WORK TO BE COMPLETED: Write out every line below that contains "releaser".

Records from a data source:
----------------------------------------

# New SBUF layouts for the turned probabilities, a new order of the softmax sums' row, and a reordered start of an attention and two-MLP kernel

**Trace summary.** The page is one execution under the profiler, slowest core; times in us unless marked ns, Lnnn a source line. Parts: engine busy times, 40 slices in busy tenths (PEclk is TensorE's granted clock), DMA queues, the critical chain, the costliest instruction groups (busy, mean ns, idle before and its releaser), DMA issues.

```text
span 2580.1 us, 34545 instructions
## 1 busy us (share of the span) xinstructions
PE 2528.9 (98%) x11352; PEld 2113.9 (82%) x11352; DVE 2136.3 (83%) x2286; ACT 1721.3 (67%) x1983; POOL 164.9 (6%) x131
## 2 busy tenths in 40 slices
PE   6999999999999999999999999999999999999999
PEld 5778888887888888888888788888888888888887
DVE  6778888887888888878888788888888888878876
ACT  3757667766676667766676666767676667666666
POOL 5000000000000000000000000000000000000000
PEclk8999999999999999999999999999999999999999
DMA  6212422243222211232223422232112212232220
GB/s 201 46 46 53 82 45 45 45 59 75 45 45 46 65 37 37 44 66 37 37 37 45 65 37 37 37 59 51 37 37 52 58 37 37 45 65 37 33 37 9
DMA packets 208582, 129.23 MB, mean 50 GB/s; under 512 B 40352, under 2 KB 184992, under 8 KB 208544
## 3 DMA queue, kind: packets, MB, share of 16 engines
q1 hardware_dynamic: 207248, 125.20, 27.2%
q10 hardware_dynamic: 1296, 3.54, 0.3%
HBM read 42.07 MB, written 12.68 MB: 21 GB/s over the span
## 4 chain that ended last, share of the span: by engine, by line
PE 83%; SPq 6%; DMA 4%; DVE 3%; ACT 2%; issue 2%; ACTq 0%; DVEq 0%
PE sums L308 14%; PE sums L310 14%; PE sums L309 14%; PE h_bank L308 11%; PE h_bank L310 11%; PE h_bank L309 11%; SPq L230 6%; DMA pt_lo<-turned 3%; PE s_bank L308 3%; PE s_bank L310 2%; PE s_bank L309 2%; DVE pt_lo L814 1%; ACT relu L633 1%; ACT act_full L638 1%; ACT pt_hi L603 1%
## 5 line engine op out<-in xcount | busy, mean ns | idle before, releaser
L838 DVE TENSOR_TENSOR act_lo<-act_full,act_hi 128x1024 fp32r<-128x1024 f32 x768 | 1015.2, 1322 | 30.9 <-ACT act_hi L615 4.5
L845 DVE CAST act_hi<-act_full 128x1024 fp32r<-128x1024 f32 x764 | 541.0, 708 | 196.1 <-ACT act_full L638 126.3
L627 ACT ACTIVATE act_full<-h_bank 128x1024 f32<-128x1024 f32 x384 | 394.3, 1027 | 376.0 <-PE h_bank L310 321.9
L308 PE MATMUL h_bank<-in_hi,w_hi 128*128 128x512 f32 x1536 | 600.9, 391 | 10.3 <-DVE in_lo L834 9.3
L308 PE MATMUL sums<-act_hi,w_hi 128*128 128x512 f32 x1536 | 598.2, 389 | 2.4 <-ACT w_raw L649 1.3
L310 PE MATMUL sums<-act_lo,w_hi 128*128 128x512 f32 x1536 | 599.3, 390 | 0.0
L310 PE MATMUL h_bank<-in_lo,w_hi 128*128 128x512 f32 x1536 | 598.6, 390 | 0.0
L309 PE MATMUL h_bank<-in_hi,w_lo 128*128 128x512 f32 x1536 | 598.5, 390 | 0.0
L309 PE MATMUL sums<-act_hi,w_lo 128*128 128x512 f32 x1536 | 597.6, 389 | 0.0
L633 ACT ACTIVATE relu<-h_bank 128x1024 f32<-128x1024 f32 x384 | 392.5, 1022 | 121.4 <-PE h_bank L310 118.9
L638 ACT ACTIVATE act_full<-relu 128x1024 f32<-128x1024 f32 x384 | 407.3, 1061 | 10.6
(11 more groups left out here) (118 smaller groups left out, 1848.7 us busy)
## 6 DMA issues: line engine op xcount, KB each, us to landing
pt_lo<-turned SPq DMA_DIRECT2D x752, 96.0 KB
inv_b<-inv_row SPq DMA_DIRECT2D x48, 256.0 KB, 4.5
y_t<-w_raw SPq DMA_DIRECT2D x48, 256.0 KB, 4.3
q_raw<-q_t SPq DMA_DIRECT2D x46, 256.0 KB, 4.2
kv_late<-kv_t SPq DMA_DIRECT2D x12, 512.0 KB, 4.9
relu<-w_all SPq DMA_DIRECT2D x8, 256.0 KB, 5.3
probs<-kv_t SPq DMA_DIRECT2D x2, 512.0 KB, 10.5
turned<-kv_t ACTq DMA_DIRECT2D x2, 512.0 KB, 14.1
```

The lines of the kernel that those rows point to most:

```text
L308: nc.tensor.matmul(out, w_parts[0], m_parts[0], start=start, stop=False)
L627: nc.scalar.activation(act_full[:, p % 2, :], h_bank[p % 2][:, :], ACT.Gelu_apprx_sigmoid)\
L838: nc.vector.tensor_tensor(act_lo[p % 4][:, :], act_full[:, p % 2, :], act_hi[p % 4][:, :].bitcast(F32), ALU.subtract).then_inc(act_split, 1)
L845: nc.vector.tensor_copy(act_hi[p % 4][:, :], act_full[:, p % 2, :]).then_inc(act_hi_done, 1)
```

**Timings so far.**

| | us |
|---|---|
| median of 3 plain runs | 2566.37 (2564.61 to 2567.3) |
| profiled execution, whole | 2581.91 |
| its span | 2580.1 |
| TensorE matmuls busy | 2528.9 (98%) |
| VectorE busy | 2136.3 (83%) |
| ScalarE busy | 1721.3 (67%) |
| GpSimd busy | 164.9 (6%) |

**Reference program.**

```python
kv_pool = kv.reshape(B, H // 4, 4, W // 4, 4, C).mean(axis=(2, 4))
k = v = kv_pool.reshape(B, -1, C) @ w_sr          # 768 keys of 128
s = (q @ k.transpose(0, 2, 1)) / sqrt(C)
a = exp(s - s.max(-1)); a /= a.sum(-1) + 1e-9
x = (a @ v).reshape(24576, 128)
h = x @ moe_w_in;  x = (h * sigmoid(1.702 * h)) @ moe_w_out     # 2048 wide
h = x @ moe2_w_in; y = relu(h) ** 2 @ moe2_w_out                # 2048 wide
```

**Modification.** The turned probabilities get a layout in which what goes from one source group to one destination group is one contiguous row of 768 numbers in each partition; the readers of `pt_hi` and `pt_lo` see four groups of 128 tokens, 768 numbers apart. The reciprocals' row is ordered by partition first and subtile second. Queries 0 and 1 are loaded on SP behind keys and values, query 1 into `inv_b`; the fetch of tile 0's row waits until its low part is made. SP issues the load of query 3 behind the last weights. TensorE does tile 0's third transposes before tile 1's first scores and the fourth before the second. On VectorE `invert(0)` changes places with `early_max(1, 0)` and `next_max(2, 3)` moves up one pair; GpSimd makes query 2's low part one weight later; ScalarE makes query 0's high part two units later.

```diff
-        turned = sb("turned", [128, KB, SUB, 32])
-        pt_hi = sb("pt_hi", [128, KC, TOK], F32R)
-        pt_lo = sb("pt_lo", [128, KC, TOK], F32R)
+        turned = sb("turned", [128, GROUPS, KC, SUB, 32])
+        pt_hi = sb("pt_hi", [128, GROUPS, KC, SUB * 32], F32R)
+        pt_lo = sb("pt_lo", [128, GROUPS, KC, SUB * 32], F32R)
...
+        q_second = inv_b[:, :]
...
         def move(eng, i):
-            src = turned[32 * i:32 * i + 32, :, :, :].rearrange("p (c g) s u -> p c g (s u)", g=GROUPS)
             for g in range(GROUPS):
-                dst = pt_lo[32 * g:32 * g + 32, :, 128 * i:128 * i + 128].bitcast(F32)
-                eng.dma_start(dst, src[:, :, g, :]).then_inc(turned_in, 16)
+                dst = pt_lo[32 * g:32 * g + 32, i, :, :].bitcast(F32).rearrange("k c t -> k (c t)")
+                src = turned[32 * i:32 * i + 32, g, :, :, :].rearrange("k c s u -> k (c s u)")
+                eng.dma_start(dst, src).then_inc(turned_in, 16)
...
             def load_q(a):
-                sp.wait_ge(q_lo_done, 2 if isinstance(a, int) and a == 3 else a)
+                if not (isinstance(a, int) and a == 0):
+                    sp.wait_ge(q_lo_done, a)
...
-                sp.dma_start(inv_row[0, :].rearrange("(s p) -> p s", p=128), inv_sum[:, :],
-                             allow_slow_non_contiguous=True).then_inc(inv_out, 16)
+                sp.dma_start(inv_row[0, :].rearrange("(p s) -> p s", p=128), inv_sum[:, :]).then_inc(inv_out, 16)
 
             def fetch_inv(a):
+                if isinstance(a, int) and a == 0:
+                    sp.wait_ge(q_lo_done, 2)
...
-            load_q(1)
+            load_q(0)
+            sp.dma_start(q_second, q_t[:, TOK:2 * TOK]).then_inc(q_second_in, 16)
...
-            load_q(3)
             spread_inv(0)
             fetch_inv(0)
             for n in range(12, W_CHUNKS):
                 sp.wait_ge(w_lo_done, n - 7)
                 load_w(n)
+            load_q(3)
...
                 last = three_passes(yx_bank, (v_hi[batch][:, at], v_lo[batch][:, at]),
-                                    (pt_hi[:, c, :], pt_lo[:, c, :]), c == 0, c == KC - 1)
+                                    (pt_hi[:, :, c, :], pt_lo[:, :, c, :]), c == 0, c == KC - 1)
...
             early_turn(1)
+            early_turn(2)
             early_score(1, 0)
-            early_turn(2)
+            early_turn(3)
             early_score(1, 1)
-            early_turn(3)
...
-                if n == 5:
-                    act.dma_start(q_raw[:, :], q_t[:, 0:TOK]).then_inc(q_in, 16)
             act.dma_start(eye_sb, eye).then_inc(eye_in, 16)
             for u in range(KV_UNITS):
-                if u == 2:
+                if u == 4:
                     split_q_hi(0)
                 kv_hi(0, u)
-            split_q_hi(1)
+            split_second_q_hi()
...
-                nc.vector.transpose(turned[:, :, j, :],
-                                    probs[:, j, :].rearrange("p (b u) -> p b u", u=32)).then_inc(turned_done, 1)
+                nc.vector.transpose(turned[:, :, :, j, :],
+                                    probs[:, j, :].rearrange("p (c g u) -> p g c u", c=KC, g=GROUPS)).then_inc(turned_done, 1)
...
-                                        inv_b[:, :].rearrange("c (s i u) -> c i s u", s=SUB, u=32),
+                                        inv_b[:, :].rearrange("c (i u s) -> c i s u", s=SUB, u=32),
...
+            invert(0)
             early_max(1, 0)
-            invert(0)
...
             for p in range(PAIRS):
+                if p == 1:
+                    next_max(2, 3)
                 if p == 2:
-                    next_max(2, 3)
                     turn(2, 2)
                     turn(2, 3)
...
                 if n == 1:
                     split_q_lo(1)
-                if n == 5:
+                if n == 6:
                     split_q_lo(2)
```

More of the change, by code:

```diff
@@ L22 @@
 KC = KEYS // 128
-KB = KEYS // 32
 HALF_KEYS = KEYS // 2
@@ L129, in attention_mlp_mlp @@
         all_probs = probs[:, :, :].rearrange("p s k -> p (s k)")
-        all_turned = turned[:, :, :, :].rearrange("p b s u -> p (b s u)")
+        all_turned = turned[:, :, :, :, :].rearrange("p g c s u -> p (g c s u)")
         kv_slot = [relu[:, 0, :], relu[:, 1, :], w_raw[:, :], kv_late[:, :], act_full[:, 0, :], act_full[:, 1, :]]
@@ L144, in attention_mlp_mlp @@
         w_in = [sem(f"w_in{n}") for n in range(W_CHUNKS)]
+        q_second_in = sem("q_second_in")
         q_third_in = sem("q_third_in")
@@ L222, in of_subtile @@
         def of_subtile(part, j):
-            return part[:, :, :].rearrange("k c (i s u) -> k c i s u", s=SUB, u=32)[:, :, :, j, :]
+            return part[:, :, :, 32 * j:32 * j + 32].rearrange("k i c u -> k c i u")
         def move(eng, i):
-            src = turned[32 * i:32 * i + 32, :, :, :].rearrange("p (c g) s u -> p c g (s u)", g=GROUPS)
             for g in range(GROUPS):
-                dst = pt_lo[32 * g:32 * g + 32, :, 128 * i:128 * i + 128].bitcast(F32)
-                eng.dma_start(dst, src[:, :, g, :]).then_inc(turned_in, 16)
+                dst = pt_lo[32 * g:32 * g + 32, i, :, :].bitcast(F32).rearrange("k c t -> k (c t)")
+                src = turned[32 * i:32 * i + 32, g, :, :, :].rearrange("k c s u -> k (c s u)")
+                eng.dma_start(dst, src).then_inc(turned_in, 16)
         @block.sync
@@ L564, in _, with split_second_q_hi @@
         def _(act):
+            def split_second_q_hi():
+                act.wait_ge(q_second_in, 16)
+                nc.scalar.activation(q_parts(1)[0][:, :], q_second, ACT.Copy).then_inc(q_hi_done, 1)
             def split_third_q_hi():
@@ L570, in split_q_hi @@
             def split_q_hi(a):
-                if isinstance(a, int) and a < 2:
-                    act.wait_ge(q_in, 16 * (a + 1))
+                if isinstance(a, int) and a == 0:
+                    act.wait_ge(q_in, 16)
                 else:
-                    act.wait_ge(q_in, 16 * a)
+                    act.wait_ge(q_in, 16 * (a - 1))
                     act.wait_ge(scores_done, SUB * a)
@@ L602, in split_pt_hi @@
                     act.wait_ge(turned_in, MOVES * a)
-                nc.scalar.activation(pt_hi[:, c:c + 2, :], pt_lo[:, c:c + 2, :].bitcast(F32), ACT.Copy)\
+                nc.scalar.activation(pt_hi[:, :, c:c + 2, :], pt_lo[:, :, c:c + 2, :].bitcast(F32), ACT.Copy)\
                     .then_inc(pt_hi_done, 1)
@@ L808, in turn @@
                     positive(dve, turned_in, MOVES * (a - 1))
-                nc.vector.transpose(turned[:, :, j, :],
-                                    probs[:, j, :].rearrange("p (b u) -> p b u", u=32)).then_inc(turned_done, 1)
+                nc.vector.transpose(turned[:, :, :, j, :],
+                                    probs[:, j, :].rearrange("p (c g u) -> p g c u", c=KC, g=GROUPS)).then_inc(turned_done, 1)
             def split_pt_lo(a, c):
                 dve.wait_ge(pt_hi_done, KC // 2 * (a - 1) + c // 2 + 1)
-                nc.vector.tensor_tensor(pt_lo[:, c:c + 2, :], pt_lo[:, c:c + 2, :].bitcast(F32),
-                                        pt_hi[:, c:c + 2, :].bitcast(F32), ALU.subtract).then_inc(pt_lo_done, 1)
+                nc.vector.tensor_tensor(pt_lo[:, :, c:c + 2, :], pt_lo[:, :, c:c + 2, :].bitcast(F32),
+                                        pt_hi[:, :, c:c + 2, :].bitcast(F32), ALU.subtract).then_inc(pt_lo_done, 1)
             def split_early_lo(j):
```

----------------------------------------

RESPONSE TO THIS TASK:
**Trace summary.** The page is one execution under the profiler, slowest core; times in us unless marked ns, Lnnn a source line. Parts: engine busy times, 40 slices in busy tenths (PEclk is TensorE's granted clock), DMA queues, the critical chain, the costliest instruction groups (busy, mean ns, idle before and its releaser), DMA issues.
## 5 line engine op out<-in xcount | busy, mean ns | idle before, releaser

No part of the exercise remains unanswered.